たとえば「私には行動力があります。両親・友人も同じように言います」と自己PRした場合、これだけでは面接担当者は「行動力のある人」と認識しない。初めて会った人間からこのように言われても、とうてい信じることがでない。自己PRに説得力を伴わせるために必要なことは、その言葉を裏付けする経験談といった立証責任も供わなくてはいけない。
しかし、面接志望者の多くは周囲の人間も同じように言うので行動力があると思ってしまい、一言で終わらせてしまう。いくら偉い人物から言われたとしても、面接の場では効力を発揮しない。いつ、どこで、どのような理由があったために、自己PRで行動力があるということに行き着いたかをしっかり語らなくてはいけない。
行動力とは何であるか。その内容の解釈が自分と面接担当者とで食い違ってはいけない。今後の質疑応答で失敗することになる。たとえば面接担当者が行動力を「実現が大変厳しい問題に直面しても、さまざまな方向性を検討し、それを実行して目的の実現に至る能力」と解釈していた場合。しかし、面接志望者は行動力を「つきあいがよい」や「出かけることを苦に思わない」程度と考えていることが意外に多い。セールスポイントの意味をしっかり理解し、自分史と照合する作業が不可欠である。

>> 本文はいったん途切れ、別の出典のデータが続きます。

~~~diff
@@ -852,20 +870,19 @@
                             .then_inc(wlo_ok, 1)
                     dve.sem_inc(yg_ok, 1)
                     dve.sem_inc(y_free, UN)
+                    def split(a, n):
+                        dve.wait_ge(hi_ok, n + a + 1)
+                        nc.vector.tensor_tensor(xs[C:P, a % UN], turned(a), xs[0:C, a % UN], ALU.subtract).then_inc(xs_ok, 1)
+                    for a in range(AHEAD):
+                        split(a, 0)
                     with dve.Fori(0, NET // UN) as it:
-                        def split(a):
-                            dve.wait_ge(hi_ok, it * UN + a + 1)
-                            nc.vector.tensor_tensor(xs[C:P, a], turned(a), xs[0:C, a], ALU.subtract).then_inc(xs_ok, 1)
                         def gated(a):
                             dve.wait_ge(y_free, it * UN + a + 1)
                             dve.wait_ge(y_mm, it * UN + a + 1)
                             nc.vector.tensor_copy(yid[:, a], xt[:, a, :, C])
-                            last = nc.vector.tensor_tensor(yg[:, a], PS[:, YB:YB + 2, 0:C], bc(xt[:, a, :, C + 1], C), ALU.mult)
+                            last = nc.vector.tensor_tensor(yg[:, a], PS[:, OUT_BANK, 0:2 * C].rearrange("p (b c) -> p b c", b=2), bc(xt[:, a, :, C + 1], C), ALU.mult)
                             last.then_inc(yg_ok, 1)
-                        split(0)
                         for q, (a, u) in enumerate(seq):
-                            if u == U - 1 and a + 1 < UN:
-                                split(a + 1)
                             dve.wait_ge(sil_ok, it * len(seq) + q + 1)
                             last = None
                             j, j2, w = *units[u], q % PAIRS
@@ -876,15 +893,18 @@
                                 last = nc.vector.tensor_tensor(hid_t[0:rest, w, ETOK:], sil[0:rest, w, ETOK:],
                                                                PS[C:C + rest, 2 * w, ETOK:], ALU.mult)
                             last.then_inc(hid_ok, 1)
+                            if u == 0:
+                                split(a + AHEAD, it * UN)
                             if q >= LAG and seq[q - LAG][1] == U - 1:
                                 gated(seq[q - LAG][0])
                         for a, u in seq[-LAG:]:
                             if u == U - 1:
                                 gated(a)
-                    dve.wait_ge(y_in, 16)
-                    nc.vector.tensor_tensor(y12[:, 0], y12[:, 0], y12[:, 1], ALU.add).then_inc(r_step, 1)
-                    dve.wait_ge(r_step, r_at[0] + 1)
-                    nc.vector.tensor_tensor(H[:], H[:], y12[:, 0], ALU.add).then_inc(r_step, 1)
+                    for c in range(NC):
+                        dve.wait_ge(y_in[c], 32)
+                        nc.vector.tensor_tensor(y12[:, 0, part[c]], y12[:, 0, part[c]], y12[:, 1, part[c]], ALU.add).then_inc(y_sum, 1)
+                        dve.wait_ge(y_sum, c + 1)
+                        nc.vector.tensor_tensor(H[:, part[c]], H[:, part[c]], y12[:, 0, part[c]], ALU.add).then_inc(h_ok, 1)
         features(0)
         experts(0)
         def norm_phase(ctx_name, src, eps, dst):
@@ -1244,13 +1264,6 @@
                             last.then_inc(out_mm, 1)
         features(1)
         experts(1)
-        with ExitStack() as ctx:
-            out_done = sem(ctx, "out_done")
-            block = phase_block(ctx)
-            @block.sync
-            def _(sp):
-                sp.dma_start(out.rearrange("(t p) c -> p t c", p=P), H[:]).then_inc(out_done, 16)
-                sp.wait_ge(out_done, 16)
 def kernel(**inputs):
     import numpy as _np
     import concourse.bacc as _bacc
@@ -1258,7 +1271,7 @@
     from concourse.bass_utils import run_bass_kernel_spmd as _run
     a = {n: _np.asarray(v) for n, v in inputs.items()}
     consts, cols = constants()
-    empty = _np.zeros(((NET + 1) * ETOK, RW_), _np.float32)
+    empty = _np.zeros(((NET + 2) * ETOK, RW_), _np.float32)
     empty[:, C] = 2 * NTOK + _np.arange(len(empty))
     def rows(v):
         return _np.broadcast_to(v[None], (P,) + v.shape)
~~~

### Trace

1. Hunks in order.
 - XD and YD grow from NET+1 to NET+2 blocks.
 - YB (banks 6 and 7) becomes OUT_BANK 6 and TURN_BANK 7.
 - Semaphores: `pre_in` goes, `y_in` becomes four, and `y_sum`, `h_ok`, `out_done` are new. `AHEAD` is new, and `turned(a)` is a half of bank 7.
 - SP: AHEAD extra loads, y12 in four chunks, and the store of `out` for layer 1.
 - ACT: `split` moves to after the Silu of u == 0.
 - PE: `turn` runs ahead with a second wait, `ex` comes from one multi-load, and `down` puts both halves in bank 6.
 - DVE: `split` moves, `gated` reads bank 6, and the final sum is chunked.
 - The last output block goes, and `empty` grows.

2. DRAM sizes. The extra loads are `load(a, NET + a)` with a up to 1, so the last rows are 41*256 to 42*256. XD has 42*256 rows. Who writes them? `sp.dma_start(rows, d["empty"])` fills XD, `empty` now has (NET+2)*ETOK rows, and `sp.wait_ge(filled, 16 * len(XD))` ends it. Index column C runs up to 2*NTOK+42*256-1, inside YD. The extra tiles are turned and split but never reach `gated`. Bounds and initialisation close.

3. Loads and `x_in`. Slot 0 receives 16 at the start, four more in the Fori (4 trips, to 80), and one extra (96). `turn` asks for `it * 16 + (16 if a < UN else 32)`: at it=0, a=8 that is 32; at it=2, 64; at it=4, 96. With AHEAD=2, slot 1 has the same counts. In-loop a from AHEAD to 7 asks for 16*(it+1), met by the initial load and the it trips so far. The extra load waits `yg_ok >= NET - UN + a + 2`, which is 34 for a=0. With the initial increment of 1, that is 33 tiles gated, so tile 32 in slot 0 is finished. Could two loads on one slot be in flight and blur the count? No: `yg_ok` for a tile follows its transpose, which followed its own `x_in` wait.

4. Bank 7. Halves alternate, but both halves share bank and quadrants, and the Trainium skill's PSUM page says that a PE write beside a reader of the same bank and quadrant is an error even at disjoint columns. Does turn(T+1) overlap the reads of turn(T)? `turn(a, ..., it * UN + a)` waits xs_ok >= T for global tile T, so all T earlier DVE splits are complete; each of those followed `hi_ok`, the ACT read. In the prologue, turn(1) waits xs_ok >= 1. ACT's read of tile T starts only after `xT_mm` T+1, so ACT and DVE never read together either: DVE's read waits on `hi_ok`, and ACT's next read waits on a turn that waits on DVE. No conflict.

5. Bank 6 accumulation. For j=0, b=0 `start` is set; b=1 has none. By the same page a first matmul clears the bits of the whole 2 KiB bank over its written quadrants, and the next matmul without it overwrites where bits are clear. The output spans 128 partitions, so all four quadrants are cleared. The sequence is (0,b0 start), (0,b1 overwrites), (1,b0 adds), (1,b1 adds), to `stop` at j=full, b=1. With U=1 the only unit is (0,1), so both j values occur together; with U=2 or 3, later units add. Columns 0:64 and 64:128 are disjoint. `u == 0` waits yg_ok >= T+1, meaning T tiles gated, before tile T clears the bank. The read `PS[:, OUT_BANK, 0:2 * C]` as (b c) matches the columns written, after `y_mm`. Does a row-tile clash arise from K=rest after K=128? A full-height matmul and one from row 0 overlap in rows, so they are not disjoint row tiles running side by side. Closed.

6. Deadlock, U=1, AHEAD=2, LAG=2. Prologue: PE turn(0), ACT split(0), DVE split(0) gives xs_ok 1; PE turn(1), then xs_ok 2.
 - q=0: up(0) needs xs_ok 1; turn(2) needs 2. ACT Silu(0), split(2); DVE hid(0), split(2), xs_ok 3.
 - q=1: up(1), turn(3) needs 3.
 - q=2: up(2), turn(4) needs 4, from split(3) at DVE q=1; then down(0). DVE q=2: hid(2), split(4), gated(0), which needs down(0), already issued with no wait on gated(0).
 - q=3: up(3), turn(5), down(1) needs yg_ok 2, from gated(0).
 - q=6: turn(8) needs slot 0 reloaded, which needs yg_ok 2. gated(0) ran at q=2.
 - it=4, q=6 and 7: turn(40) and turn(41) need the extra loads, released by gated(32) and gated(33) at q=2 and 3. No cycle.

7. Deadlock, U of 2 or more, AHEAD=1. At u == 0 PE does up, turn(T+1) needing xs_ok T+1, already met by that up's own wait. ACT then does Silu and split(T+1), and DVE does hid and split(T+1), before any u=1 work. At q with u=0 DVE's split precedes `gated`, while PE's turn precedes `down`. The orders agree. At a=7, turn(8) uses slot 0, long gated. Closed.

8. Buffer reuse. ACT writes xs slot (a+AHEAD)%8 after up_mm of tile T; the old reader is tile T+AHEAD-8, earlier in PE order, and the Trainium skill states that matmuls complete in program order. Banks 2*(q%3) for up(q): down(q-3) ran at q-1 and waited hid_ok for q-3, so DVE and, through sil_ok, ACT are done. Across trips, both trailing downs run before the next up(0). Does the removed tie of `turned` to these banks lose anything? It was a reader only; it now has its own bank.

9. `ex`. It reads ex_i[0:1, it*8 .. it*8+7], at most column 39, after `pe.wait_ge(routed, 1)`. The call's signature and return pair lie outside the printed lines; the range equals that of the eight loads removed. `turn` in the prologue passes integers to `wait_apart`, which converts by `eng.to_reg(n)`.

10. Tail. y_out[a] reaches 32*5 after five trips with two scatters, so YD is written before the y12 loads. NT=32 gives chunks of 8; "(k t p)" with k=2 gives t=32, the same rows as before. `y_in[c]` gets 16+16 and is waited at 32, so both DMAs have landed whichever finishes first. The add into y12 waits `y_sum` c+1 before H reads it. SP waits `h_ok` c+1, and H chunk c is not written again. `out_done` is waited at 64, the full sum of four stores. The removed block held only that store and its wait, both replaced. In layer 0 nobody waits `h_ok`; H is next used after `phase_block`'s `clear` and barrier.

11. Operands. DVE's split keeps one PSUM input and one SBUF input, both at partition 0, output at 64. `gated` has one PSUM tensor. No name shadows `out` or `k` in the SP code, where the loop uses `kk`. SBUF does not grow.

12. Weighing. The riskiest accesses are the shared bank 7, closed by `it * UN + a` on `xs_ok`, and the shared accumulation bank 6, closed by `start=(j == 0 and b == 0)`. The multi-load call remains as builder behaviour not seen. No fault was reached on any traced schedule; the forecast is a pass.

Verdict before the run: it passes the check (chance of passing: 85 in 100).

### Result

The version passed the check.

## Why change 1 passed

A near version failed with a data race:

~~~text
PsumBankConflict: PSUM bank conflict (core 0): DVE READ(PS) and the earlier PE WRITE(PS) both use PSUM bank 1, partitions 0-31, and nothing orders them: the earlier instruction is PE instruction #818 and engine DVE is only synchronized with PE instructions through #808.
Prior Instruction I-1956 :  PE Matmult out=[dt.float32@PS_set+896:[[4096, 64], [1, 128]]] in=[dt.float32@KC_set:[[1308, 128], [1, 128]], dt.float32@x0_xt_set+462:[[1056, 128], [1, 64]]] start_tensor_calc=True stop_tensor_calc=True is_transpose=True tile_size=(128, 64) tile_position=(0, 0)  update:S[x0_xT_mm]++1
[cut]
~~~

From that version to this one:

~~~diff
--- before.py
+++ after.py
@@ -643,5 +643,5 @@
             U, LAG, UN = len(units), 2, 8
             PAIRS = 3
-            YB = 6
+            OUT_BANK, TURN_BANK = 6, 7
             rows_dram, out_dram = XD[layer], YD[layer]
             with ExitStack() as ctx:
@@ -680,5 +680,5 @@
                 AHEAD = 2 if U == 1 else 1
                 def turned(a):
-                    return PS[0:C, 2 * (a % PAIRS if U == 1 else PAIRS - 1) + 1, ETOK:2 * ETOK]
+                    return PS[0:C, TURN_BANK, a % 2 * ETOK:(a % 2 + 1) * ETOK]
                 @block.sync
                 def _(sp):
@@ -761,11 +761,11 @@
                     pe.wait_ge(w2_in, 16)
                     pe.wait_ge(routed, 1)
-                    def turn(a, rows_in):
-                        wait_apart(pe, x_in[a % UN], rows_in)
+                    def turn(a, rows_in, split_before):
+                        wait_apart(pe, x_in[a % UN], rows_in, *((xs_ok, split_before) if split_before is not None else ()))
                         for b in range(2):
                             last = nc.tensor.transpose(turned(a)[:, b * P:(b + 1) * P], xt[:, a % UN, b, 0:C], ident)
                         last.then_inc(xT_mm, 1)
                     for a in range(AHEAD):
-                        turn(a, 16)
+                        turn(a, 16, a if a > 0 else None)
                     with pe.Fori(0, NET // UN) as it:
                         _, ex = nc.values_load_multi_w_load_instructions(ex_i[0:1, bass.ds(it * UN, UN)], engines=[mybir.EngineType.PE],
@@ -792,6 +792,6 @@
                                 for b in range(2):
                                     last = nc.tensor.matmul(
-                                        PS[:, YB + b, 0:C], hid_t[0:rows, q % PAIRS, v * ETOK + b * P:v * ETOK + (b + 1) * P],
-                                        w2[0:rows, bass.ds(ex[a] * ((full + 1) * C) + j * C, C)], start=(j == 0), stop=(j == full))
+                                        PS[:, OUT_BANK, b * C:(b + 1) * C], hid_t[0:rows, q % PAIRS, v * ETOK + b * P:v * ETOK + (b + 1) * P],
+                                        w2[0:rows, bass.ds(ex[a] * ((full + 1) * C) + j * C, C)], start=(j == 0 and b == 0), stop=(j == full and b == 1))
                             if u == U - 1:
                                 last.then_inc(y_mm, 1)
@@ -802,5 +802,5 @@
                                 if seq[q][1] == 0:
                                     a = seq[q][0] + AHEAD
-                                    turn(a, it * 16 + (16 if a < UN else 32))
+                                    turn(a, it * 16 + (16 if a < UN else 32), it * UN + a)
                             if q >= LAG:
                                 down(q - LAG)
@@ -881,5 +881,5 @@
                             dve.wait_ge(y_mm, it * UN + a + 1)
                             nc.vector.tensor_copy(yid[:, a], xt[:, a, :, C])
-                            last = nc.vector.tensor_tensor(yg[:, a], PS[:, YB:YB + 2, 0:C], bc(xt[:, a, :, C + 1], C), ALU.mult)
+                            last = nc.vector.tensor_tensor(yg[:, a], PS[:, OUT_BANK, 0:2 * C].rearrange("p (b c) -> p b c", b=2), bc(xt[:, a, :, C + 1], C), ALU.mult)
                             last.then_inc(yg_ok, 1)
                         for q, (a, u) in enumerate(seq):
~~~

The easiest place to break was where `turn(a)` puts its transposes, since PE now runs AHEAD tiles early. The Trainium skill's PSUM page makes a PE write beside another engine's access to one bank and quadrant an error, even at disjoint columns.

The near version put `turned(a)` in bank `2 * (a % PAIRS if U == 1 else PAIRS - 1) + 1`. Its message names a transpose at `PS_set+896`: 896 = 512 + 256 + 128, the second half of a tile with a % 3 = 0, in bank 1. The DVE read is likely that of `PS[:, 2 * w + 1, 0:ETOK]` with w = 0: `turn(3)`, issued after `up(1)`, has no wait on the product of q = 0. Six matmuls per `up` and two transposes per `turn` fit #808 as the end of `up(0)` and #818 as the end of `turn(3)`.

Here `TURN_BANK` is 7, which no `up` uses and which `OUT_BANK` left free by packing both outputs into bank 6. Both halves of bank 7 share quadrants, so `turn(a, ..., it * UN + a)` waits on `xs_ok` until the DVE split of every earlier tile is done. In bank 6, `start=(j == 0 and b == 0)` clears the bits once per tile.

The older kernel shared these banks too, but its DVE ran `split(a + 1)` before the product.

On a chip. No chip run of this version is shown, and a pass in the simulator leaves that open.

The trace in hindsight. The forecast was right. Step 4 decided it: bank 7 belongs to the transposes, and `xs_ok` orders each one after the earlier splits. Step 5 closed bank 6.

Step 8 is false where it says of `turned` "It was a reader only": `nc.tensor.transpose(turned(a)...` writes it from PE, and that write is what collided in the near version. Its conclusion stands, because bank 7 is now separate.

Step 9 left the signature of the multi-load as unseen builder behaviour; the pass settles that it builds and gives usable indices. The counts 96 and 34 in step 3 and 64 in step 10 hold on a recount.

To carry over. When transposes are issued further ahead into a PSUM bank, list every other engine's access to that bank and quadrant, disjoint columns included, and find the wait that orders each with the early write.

そこで「私は行動力を実現が困難である問題に当たっても、さまざまな方向から試行錯誤を行い、解決をはかることで目的を実現する能力と理解していますが」とし、裏付ける経験談を話し終えた後で、「以上のことから私には行動力があります」と結ぶとよいのである。
私には行動力がある、という自己PRはよいとおもう。会社の元気の源は社員それぞれの行動力であるからだ。そのため面接志望者のほとんどは行動力があることを自己PRにする。多くの面接志望者が同じように「行動力がある」と答えているとなると、面接担当者は聞き飽きてくるもの。
たとえば「私は志望する会社を選ぶために250社の会社研究を行い、60社のOB訪問を行った結果、御社を志望することに決めました」というような内容だと行動力を裏付けるだけではなく、この会社を選択するに至った熱意も伝えることになり、面接担当者の琴線にふれることができる。